Aftershock Blog
The Dangers of Outsourcing
17/5/2012
The media has increasingly been focusing of late on stories of web entrepreneurs with startups offering cheap labour or as it's better known as 'outsourcing'.
All sorts of things can be outsourced, but particularly tasks like programming and design.
While this is coming to the public's attention it has been well known by many web companies for a long, long time.
The benefits to outsourcing would be utilising a skilled but cheap labour market - think India, SE Asia and China. However those savings are never passed onto the client by these web companies, they help pad out profits on web projects.
So what are the dangers of your website being outsourced overseas?
- Security
Majority of these programmers have self-taught themselves the bare basics of programming. This leaves a lot to be desired for a quality project. Especially worrisome are the myriad of security issues that are caused by careless programmers who work on a job basis - not hourly - so it becomes a case of churn it our quickly as possible.
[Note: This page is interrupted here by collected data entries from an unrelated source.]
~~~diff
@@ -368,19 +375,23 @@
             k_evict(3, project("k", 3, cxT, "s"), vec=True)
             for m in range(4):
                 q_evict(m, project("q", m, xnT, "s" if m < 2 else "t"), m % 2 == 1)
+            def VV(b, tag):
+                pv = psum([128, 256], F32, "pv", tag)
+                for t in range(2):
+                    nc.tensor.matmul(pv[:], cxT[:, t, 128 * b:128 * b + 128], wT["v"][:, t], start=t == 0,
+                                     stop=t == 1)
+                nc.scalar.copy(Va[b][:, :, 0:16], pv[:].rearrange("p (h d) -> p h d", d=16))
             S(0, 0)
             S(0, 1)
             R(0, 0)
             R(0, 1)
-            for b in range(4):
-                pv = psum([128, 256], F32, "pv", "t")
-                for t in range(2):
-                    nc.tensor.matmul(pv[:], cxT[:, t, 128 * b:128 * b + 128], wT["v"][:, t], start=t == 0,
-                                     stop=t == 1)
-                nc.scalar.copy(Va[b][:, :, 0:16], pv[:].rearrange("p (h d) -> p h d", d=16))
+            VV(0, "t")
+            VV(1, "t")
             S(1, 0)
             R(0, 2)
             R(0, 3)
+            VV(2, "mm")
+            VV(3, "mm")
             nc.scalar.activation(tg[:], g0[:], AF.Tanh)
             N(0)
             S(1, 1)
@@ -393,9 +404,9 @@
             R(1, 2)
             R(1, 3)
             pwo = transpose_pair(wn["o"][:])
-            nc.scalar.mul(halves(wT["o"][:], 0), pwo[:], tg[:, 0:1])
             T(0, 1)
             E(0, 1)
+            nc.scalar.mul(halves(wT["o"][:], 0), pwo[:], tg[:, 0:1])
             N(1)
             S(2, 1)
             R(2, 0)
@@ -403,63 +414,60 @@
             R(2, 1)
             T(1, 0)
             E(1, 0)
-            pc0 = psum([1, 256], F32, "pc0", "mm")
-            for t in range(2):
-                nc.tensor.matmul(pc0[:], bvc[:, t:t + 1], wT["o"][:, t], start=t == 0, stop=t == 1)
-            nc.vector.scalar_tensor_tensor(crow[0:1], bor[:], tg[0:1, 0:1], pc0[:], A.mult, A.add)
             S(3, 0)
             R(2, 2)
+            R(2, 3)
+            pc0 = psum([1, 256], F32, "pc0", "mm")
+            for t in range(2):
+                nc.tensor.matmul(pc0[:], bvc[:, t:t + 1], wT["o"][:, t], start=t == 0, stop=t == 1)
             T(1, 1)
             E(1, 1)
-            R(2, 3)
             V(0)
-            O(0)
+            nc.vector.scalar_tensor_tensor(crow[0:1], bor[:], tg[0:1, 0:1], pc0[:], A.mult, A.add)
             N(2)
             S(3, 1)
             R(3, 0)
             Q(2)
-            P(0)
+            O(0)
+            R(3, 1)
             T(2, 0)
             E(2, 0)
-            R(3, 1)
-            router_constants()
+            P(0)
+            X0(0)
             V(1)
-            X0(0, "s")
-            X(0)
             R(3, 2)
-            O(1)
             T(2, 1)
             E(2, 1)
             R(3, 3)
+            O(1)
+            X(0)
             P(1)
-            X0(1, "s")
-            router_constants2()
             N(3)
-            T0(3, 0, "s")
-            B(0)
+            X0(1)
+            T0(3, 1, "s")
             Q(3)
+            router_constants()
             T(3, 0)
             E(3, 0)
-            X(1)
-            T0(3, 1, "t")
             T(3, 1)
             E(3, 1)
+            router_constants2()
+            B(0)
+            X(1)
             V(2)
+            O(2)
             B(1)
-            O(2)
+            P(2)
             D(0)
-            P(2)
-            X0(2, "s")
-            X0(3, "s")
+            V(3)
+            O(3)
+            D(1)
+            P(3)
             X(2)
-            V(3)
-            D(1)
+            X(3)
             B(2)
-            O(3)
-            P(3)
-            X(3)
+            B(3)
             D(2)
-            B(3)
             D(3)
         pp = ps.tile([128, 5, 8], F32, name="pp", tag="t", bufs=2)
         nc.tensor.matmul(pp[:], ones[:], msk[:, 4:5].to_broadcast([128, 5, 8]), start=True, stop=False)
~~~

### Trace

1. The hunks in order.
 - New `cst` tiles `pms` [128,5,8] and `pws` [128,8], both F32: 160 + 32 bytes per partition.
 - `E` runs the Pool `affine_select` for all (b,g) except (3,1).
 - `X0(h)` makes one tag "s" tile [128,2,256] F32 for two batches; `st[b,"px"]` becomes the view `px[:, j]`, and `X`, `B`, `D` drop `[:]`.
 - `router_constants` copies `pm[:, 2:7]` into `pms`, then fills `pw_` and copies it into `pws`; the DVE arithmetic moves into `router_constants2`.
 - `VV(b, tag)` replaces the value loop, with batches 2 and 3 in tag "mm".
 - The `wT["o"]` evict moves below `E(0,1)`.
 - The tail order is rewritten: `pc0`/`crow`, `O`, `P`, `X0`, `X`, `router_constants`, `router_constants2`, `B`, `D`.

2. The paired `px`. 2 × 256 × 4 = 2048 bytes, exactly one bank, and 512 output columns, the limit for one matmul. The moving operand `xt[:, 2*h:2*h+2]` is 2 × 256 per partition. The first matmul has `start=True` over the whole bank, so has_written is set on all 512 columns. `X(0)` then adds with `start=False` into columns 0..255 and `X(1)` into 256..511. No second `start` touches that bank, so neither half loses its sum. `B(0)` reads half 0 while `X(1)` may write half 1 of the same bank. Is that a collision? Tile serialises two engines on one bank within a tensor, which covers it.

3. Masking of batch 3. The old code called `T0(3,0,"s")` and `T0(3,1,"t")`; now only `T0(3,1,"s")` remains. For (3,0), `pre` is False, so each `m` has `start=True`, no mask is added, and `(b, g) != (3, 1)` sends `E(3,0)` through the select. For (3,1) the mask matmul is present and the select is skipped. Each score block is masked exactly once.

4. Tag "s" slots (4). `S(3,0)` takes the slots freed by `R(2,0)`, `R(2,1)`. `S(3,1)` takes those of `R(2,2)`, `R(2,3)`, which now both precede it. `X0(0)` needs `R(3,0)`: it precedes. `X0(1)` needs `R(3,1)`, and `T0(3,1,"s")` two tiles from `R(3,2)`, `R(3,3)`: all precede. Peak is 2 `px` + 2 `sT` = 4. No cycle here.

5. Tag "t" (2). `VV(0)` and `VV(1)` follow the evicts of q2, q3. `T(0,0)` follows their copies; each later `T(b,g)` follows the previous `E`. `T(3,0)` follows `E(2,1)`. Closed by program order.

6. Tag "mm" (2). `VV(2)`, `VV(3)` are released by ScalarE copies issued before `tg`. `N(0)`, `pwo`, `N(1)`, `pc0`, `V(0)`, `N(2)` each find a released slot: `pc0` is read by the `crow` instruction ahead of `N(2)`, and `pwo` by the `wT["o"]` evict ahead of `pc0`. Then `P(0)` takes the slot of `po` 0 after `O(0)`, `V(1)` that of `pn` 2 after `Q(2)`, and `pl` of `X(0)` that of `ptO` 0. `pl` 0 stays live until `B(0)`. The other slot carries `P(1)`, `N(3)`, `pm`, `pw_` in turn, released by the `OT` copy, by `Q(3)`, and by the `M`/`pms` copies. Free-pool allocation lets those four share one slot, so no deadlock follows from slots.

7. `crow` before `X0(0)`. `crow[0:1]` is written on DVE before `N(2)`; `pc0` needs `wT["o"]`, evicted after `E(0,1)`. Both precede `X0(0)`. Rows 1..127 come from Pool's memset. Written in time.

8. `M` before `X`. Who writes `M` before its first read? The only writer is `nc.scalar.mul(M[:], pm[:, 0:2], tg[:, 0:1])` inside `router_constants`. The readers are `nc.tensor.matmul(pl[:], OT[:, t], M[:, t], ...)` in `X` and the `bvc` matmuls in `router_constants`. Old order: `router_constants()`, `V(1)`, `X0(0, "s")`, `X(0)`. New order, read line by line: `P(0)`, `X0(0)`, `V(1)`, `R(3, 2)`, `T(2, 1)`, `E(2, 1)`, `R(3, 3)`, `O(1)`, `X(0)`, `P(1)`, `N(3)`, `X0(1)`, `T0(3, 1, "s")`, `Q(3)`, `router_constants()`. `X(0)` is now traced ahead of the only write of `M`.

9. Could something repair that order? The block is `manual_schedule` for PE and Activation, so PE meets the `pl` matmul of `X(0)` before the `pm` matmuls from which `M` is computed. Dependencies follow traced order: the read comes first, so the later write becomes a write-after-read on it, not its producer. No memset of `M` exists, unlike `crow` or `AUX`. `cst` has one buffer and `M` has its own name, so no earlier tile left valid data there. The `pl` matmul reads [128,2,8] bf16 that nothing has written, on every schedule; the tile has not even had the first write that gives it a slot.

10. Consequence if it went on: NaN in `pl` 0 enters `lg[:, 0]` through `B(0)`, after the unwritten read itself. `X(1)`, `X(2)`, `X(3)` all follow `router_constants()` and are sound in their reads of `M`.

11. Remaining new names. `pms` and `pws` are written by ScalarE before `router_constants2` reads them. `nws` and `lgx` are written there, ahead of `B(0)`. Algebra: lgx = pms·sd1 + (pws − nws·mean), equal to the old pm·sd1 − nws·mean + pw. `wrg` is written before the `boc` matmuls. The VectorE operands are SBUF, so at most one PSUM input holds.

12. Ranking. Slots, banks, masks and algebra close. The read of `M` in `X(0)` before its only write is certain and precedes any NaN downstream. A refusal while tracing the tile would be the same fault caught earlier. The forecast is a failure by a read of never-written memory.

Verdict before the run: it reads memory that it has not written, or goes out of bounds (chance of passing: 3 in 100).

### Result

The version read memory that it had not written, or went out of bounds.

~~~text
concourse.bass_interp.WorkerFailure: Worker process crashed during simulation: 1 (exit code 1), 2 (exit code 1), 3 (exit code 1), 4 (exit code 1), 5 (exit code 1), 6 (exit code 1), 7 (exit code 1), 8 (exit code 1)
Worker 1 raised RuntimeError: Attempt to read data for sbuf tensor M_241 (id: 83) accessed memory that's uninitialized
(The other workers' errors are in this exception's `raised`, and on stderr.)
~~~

We have time and again evaluated code for clients who thought they were getting a great deal by a local company who have outsourced, only to find holes in the code that make it easy to break in to sensitive systems.
- Bugs
Related to the above, because jobs are not hourly but rather by the job, it is clear that the mantra is close enough is good enough.
But if you wish to portray quality in service or products or whatever, you cannot afford your website to be of poor design. Bugs can stop processes, frustrate users, lose you business.
- IP Theft
Once the project is complete, what's to stop the outsourcer from copying the work and code completed for you and using it again elsewhere, potentially against you with a competitor?
The web company will likely have little - to no control over this... A very valid concern, especially if you've dreamt up a unique system or process...
- Accessibility Once the Project is Completed
How do you know that your secure backend system, that has been programmed overseas, is not still available to the developer once the project is complete? Likewise the server details and access passwords, maybe even to emails? A myriad of security concerns from rogue employees or outsourcers awaits...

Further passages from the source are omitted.